- WHAT NEEDS TO BE DONE -
Go through the records below and copy out every line that contains the word "ident".

- SOURCE MATERIAL -
# # # #

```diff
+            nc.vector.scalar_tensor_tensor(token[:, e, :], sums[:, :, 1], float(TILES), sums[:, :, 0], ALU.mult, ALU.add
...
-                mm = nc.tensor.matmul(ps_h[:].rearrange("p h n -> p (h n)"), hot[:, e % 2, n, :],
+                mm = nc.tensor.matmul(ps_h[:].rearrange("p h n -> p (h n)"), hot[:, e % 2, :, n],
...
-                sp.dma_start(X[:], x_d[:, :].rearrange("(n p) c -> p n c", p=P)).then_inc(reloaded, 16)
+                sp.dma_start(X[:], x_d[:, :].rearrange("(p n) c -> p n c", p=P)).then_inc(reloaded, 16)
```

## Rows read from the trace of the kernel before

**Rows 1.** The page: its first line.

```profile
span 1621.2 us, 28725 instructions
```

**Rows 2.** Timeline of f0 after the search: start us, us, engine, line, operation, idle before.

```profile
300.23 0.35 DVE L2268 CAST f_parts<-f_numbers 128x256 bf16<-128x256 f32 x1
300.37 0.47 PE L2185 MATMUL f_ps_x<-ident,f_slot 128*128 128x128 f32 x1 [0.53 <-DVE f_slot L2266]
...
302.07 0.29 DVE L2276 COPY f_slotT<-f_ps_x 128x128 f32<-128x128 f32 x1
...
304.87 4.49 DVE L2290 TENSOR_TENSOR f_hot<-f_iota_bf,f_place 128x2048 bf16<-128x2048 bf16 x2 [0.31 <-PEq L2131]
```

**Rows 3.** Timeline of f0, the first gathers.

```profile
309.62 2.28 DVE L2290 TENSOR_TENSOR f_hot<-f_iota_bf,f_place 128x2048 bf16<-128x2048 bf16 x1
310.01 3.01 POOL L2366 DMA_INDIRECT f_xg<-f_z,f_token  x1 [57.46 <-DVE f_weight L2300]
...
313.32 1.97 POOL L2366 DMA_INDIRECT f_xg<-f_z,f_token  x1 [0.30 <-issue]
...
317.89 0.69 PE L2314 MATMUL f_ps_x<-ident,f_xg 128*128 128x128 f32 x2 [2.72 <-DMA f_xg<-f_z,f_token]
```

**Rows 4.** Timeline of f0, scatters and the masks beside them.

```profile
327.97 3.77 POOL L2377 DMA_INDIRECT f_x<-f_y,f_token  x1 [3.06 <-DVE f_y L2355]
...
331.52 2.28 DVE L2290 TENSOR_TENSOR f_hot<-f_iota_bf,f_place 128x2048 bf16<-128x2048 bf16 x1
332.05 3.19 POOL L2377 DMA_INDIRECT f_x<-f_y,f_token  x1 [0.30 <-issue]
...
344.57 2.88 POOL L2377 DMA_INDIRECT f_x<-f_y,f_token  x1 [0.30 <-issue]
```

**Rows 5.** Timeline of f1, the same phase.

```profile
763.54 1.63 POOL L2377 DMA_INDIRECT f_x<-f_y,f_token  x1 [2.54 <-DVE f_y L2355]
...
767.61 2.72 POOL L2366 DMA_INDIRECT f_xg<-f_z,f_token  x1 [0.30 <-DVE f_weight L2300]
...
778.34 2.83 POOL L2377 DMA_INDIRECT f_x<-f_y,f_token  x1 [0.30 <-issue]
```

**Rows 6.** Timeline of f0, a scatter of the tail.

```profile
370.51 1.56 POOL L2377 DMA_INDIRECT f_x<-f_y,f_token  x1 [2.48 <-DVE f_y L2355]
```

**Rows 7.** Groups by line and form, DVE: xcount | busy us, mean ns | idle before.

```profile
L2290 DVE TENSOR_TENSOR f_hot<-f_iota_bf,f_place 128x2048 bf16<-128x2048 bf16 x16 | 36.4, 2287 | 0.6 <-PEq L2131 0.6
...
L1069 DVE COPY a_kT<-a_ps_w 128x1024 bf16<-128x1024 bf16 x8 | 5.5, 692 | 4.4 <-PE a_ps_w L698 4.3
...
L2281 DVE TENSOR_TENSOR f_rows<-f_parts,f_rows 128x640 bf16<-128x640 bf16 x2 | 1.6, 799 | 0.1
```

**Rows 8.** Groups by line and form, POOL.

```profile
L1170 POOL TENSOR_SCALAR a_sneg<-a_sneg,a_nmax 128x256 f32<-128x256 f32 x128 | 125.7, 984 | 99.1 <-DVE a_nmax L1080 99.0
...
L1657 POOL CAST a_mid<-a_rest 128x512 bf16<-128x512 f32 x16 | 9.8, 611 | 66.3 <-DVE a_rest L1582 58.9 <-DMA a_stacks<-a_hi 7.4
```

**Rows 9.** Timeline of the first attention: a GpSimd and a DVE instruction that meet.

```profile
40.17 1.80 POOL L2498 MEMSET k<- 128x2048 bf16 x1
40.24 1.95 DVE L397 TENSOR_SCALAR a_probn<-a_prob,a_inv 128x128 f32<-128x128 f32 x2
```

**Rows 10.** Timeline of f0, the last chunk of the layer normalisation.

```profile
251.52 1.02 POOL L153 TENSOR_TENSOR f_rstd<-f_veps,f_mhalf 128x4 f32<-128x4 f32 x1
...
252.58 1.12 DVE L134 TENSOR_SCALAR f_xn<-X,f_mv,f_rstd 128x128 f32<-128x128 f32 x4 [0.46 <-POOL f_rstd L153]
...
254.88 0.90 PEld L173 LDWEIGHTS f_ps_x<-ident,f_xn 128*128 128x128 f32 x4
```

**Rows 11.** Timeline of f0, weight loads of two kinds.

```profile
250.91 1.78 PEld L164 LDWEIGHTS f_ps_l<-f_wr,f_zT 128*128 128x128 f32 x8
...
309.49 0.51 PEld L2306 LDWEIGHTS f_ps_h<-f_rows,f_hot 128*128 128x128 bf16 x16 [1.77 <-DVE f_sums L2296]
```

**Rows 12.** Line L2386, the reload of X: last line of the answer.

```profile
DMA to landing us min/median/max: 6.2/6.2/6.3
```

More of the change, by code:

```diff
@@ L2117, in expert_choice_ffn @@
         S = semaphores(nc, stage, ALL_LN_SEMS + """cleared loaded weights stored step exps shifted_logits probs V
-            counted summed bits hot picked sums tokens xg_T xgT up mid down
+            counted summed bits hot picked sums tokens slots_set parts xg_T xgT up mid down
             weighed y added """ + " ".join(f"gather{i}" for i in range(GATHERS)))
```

# # # #

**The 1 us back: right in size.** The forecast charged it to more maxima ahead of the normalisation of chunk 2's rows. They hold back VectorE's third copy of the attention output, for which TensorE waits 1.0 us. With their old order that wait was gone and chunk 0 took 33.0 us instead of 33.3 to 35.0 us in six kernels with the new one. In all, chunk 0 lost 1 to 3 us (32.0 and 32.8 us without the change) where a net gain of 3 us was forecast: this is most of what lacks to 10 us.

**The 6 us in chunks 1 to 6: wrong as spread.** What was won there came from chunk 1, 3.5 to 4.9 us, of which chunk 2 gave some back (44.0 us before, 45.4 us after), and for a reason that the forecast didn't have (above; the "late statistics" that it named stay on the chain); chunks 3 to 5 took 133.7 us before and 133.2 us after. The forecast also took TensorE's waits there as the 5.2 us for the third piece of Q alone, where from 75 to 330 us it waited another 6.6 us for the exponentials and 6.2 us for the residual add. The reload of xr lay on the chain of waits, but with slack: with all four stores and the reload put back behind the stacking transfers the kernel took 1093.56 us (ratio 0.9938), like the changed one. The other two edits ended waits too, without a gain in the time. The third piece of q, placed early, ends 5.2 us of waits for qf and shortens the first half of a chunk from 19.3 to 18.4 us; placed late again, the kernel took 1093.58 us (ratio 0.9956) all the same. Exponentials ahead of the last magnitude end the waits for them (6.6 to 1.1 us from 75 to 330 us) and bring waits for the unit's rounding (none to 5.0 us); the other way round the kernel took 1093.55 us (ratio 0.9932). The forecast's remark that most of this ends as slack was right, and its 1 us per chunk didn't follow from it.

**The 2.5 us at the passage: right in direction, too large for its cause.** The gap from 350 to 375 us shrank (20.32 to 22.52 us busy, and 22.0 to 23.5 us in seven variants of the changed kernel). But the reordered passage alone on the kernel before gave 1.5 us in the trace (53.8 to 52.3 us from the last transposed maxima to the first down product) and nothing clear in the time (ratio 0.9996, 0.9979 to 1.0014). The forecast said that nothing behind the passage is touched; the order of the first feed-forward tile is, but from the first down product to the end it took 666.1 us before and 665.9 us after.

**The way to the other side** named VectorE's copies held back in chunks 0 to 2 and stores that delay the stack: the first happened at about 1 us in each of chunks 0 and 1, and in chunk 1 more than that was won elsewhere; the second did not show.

# # # #

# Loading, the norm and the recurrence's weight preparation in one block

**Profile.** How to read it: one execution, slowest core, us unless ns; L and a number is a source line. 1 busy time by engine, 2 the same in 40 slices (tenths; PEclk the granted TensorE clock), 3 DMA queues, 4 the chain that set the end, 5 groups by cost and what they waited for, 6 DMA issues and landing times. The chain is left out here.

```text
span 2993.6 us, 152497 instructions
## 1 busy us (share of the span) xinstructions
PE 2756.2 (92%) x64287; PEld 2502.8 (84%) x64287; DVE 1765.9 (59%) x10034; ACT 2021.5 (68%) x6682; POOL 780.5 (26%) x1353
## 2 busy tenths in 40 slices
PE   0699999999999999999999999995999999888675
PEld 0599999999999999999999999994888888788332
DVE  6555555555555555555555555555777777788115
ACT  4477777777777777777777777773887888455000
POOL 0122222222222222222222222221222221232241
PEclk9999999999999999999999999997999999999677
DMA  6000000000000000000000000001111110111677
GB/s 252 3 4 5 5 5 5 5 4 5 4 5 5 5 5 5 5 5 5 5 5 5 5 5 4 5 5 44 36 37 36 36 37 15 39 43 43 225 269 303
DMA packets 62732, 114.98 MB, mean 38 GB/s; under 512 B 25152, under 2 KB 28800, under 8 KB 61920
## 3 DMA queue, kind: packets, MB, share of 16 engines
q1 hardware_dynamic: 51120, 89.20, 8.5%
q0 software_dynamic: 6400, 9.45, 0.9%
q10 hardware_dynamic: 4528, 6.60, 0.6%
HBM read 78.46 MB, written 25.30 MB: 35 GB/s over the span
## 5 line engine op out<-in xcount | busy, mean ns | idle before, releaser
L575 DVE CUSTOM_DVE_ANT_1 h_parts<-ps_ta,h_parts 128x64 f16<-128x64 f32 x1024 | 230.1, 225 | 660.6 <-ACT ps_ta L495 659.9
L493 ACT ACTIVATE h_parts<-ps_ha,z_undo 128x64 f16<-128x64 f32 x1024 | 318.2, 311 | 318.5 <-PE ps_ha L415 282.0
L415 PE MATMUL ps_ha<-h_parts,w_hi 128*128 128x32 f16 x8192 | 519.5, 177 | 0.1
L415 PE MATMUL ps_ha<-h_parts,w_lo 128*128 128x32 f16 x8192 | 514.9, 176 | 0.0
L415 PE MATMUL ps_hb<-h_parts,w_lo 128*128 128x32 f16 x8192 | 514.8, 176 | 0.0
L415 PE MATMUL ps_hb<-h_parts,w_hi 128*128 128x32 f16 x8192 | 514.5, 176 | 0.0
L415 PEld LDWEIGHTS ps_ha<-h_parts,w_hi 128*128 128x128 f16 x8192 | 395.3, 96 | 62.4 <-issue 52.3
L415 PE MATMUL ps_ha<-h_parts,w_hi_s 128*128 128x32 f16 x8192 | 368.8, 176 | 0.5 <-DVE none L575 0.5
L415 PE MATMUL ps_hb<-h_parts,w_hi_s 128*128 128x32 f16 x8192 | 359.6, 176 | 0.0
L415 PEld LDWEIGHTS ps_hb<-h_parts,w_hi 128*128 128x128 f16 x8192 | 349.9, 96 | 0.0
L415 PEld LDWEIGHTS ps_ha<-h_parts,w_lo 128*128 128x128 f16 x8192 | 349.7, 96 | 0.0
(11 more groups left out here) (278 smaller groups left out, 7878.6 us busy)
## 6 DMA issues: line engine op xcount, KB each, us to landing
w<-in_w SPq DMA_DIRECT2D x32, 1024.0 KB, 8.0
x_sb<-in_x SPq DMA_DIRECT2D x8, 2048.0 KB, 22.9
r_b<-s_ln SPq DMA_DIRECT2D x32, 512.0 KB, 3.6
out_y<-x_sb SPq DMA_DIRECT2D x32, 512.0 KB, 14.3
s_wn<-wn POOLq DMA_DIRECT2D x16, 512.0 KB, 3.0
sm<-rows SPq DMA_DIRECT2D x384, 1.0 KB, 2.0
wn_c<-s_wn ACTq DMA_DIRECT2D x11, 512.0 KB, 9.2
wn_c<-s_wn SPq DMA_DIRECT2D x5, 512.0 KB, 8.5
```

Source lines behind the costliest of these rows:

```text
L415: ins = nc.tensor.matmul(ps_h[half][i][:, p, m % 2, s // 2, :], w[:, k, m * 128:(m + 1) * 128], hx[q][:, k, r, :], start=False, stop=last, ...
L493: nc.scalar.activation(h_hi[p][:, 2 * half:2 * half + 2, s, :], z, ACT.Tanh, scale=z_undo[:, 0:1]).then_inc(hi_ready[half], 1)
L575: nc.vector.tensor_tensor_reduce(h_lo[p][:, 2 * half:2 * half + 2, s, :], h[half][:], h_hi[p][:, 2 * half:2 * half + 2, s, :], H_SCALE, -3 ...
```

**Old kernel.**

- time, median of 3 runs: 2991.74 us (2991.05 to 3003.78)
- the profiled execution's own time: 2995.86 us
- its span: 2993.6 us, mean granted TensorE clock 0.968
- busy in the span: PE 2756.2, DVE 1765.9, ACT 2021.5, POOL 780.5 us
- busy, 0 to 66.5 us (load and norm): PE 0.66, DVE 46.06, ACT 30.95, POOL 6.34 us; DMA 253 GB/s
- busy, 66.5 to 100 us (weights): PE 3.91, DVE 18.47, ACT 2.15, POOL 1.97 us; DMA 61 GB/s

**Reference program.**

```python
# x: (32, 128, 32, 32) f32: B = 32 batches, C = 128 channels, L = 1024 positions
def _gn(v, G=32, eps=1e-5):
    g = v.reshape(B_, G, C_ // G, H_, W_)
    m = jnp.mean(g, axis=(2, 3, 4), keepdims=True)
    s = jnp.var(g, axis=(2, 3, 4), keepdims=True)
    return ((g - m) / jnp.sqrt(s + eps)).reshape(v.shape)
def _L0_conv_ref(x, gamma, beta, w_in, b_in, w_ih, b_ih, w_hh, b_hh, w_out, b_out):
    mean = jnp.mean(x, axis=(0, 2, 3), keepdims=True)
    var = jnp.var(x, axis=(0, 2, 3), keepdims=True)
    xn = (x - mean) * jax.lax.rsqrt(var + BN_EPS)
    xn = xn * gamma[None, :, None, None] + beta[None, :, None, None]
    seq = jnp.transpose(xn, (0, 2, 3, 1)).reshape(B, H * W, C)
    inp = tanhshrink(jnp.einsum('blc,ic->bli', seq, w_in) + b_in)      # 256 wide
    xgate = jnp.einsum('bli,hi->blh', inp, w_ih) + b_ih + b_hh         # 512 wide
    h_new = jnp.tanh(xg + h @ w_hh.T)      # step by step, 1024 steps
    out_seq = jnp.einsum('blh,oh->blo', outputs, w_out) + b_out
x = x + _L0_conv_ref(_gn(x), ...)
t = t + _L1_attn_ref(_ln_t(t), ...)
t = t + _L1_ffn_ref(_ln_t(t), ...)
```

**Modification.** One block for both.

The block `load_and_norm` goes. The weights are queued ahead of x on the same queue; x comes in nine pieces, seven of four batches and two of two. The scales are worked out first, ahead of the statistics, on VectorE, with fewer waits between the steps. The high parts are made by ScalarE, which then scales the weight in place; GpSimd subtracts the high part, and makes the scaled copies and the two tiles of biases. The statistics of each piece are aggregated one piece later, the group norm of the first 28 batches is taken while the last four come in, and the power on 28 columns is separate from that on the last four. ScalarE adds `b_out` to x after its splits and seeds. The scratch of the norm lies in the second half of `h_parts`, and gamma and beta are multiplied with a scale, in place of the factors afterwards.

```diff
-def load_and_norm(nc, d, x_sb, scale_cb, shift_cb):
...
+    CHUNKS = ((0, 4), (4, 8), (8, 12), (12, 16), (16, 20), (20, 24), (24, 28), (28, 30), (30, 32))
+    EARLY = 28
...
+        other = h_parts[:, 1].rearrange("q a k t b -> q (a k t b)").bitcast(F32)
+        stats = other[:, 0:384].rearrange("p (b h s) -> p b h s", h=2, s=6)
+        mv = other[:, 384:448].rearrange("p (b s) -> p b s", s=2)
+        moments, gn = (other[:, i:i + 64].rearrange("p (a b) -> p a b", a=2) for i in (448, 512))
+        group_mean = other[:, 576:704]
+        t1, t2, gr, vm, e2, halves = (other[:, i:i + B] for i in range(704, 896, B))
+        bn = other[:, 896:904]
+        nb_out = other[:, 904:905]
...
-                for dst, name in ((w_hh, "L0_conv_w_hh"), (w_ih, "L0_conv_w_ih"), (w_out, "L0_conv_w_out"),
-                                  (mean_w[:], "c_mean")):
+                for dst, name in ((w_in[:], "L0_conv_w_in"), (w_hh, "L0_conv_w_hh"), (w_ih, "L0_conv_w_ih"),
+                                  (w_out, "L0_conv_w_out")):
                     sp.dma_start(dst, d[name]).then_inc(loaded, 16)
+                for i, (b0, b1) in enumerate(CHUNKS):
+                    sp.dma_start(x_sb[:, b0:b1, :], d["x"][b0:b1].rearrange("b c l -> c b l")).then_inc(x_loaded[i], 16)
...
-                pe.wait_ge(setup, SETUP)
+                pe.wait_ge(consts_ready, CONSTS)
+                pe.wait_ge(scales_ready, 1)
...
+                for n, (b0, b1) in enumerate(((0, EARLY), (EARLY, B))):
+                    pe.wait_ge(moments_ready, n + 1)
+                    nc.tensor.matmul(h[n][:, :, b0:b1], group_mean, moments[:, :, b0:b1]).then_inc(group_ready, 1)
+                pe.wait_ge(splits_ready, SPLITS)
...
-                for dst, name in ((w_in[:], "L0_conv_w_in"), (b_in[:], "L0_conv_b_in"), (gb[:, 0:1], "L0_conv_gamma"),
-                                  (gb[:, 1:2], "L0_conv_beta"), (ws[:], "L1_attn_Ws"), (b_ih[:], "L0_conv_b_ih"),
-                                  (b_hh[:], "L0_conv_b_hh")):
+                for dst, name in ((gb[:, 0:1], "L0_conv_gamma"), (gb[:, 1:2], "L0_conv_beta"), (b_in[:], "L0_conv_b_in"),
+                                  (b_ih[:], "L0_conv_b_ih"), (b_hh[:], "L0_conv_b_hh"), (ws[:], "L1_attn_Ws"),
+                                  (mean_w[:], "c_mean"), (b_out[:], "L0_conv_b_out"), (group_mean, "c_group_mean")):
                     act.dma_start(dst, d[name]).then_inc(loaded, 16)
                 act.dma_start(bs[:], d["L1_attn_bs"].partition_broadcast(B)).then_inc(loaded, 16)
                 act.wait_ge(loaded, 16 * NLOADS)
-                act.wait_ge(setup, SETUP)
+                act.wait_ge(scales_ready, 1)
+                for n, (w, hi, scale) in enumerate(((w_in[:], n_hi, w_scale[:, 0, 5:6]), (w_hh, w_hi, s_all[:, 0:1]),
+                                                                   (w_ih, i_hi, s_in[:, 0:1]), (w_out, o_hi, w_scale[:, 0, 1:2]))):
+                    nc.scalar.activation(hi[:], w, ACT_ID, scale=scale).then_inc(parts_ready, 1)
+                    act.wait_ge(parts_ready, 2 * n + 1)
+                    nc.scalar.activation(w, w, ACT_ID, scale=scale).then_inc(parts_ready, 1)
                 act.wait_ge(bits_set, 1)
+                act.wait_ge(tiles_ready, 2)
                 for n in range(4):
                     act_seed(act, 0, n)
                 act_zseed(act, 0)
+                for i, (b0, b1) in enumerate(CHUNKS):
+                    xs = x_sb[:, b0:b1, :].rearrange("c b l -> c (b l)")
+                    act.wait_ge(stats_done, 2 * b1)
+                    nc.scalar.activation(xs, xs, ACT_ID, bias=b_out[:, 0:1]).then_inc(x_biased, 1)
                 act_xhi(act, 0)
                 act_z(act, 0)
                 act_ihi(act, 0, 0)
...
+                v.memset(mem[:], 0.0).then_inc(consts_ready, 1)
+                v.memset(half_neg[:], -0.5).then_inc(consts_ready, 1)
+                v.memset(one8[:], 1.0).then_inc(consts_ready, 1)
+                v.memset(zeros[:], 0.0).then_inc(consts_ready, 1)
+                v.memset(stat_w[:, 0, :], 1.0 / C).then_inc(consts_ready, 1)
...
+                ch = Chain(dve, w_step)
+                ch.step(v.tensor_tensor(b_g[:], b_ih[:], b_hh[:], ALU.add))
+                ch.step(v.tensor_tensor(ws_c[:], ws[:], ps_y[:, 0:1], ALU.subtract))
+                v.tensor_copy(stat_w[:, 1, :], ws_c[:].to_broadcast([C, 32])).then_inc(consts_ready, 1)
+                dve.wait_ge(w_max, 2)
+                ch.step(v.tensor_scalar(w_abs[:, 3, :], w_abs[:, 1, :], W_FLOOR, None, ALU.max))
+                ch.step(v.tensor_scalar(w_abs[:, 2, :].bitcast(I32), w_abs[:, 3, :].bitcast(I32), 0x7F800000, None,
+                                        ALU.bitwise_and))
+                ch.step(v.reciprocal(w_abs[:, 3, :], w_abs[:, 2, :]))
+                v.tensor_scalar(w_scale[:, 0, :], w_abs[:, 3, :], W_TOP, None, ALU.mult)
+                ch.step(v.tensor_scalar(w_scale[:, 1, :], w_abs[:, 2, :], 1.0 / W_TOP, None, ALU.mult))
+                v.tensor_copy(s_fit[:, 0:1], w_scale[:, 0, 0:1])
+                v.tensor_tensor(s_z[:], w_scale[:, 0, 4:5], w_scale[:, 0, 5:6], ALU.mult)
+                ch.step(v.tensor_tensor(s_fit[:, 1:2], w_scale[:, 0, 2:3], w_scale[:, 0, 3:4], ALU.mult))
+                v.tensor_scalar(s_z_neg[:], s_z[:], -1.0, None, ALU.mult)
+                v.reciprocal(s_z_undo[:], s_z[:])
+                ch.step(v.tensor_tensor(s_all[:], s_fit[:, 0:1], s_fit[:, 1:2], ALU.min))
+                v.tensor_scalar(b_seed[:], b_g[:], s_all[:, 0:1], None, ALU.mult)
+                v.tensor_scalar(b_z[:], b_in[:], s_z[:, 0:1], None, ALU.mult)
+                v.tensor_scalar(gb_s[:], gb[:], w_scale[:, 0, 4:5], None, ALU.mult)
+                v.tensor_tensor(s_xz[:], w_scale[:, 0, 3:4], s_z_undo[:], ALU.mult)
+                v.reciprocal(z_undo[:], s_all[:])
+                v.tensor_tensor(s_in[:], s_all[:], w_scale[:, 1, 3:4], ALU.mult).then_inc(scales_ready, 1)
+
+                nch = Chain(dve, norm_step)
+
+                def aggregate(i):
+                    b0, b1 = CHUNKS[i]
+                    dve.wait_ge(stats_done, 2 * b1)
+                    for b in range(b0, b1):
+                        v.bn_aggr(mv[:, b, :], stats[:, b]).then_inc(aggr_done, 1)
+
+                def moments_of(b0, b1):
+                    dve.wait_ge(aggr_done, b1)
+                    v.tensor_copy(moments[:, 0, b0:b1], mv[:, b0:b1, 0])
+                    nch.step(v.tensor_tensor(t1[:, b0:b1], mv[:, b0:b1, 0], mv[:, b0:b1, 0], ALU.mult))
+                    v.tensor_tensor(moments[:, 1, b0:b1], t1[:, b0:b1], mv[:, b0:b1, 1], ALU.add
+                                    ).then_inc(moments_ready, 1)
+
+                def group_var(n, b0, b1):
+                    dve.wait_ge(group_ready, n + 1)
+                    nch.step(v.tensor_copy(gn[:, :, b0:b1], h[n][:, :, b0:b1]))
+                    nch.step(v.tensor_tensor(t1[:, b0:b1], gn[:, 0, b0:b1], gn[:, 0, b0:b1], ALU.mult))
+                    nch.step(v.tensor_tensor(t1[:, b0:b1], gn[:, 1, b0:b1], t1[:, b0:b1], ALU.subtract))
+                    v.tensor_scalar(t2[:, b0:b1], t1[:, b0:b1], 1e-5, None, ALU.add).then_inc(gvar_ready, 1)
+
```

# # # #

- OUTPUT OF THE TASK -
300.37 0.47 PE L2185 MATMUL f_ps_x<-ident,f_slot 128*128 128x128 f32 x1 [0.53 <-DVE f_slot L2266]
317.89 0.69 PE L2314 MATMUL f_ps_x<-ident,f_xg 128*128 128x128 f32 x2 [2.72 <-DMA f_xg<-f_z,f_token]
254.88 0.90 PEld L173 LDWEIGHTS f_ps_x<-ident,f_xn 128*128 128x128 f32 x4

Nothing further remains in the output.